Re: Connection limits/permissions, slotsync workers, etc - Mailing list pgsql-hackers

From Tom Lane
Subject Re: Connection limits/permissions, slotsync workers, etc
Date
Msg-id 2546145.1735332710@sss.pgh.pa.us
Whole thread Raw
In response to Re: Connection limits/permissions, slotsync workers, etc  (Tom Lane <tgl@sss.pgh.pa.us>)
List pgsql-hackers
Also, here's a patch for the rest of what I was talking about.

We'll need to back-patch this given that the CVE-2024-10978 changes
caused these sorts of problems in all branches, but I've not yet
attempted to back-patch.  It looks like it might be a bit painful
thanks to past code churn in these areas.

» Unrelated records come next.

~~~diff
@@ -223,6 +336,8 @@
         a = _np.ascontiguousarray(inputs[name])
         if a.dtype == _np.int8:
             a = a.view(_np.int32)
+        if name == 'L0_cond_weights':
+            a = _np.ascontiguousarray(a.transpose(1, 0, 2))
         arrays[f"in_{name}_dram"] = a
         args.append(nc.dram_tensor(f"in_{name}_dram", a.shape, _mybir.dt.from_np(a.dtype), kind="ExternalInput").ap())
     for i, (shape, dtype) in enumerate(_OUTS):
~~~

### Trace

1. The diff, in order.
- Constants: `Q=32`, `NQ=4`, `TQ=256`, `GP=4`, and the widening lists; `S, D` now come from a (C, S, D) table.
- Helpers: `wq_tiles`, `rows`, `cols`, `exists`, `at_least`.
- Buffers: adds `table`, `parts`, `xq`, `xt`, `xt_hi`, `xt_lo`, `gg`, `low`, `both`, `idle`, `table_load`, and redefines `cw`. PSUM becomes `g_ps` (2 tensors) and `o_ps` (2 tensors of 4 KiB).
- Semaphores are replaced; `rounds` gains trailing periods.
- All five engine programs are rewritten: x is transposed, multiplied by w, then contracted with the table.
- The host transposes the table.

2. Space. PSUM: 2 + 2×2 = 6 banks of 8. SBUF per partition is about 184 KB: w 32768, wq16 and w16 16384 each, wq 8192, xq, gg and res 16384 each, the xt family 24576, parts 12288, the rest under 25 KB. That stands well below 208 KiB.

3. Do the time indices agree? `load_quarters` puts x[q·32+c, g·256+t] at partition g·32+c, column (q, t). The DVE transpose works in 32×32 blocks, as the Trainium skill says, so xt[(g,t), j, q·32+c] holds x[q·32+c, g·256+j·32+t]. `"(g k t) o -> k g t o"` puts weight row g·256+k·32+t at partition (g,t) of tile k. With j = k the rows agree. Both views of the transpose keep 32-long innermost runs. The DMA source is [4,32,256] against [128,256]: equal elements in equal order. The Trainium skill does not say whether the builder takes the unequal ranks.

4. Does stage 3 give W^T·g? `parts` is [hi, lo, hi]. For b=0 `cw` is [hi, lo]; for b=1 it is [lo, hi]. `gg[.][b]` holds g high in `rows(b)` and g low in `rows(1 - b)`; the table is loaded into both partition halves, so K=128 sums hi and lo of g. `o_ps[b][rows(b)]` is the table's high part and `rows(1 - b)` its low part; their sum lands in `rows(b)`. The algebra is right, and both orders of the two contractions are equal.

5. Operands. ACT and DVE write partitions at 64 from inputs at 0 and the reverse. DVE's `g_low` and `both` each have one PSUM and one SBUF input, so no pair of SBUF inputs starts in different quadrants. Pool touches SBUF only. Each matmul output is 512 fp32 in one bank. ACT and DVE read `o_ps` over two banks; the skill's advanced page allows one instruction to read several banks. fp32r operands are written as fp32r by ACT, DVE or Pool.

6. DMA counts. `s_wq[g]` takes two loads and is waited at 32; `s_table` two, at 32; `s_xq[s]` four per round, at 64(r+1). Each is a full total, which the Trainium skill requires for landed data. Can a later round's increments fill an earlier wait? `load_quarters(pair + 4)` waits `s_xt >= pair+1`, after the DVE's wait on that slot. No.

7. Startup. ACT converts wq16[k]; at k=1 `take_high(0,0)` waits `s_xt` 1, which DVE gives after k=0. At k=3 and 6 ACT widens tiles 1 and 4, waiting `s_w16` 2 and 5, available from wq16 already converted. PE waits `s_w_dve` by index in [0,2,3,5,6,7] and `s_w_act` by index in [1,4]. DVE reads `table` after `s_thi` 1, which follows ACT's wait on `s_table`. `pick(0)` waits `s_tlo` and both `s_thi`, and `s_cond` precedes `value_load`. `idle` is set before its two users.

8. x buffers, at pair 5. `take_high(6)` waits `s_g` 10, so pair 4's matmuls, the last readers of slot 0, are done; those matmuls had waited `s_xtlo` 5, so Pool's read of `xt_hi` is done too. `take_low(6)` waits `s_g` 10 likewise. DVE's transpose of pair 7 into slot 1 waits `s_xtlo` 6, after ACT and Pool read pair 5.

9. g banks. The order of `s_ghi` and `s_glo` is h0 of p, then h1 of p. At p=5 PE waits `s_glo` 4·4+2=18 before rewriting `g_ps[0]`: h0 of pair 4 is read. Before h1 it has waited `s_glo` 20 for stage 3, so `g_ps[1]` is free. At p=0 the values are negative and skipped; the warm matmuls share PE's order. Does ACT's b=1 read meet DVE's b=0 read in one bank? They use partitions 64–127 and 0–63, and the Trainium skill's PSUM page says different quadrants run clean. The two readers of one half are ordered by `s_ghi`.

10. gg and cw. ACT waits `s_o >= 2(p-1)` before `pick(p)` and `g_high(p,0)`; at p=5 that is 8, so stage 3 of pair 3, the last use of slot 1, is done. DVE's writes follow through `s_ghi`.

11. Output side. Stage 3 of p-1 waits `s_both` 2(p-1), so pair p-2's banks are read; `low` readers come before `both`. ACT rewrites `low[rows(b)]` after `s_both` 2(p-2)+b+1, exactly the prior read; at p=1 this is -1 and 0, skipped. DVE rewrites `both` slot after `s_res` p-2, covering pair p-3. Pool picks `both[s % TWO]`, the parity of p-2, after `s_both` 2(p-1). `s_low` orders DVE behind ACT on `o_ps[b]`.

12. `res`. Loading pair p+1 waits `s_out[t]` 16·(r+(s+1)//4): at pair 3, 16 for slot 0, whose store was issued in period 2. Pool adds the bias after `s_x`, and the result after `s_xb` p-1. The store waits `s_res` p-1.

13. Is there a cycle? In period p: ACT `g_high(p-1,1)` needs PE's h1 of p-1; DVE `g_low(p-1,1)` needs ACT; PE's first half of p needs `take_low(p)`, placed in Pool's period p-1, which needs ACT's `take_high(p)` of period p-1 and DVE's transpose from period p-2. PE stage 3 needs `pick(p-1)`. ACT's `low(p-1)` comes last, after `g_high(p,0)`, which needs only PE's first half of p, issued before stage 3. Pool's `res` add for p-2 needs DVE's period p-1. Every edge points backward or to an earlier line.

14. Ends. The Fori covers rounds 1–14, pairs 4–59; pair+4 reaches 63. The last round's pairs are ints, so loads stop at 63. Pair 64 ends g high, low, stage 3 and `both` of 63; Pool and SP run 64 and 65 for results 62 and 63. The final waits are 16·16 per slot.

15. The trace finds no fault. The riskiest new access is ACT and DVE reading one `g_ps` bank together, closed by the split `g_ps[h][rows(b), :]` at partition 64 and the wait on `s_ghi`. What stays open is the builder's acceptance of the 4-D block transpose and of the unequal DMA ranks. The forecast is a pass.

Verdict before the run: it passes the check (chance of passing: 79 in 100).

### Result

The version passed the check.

I didn't do anything about the idea of making rolconnlimit applicable
to superusers.  If we do that at all, it should only be in HEAD.
Also, I got a shade less enthusiastic about it after noting that this
logic is parallel to that for datconnlimit, and it does seems sensible
to allow superusers to ignore datconnlimit.  Maybe it's fine for the
two limits to operate differently, but I'm unsure.

Also, it probably would make sense to rename PGPROC.isBackgroundWorker
to isRegularBackend (inverting the sense of the boolean), but that
doesn't seem like back-patch material either, so I didn't include it
here.  I think we can get away with a subtle adjustment of which
processes that flag is set for in the back branches, but not with
renaming it.

            regards, tom lane

From 84017bf4da912cad44416b729860baf2edfe66fd Mon Sep 17 00:00:00 2001
From: Tom Lane <tgl@sss.pgh.pa.us>
Date: Fri, 27 Dec 2024 15:36:31 -0500
Subject: [PATCH v1] Exclude parallel workers from connection privilege/limit
 checks.

Cause parallel workers to not check datallowconn, rolcanlogin, and
ACL_CONNECT privileges.  The leader already checked these things
(except for rolcanlogin which might have been checked for a different
role).  Re-checking can accomplish little except to induce unexpected
failures in applications that might not even be aware that their query
has been parallelized.  We already had the principle that parallel
workers rely on their leader to pass a valid set of authorization
information, so this change just extends that a bit further.

Also, modify the ReservedConnections, datconnlimit and rolconnlimit
logic so that these limits are only enforced against regular backends,
and only regular backends are counted while checking if the limits
were already reached.  Previously, background processes that had an
assigned database or role were subject to these limits (with rather
random exclusions for autovac workers and walsenders), and the set of
existing processes that counted against each limit was quite haphazard
as well.  The point of these limits, AFAICS, is to ensure the
availability of PGPROC slots for regular backends.  Since all other
types of processes have their own separate pools of PGPROC slots, it
makes no sense either to enforce these limits against them or to count
them while enforcing the limit.

While edge-case failures of these sorts have been possible for a
long time, the problem got a good deal worse with commit 5a2fed911
(CVE-2024-10978), which caused parallel workers to make these checks
using the leader's current role instead of its AuthenticatedUserId,
thus allowing parallel queries to fail after SET ROLE.  That older
behavior was fairly accidental and I have no desire to return to it.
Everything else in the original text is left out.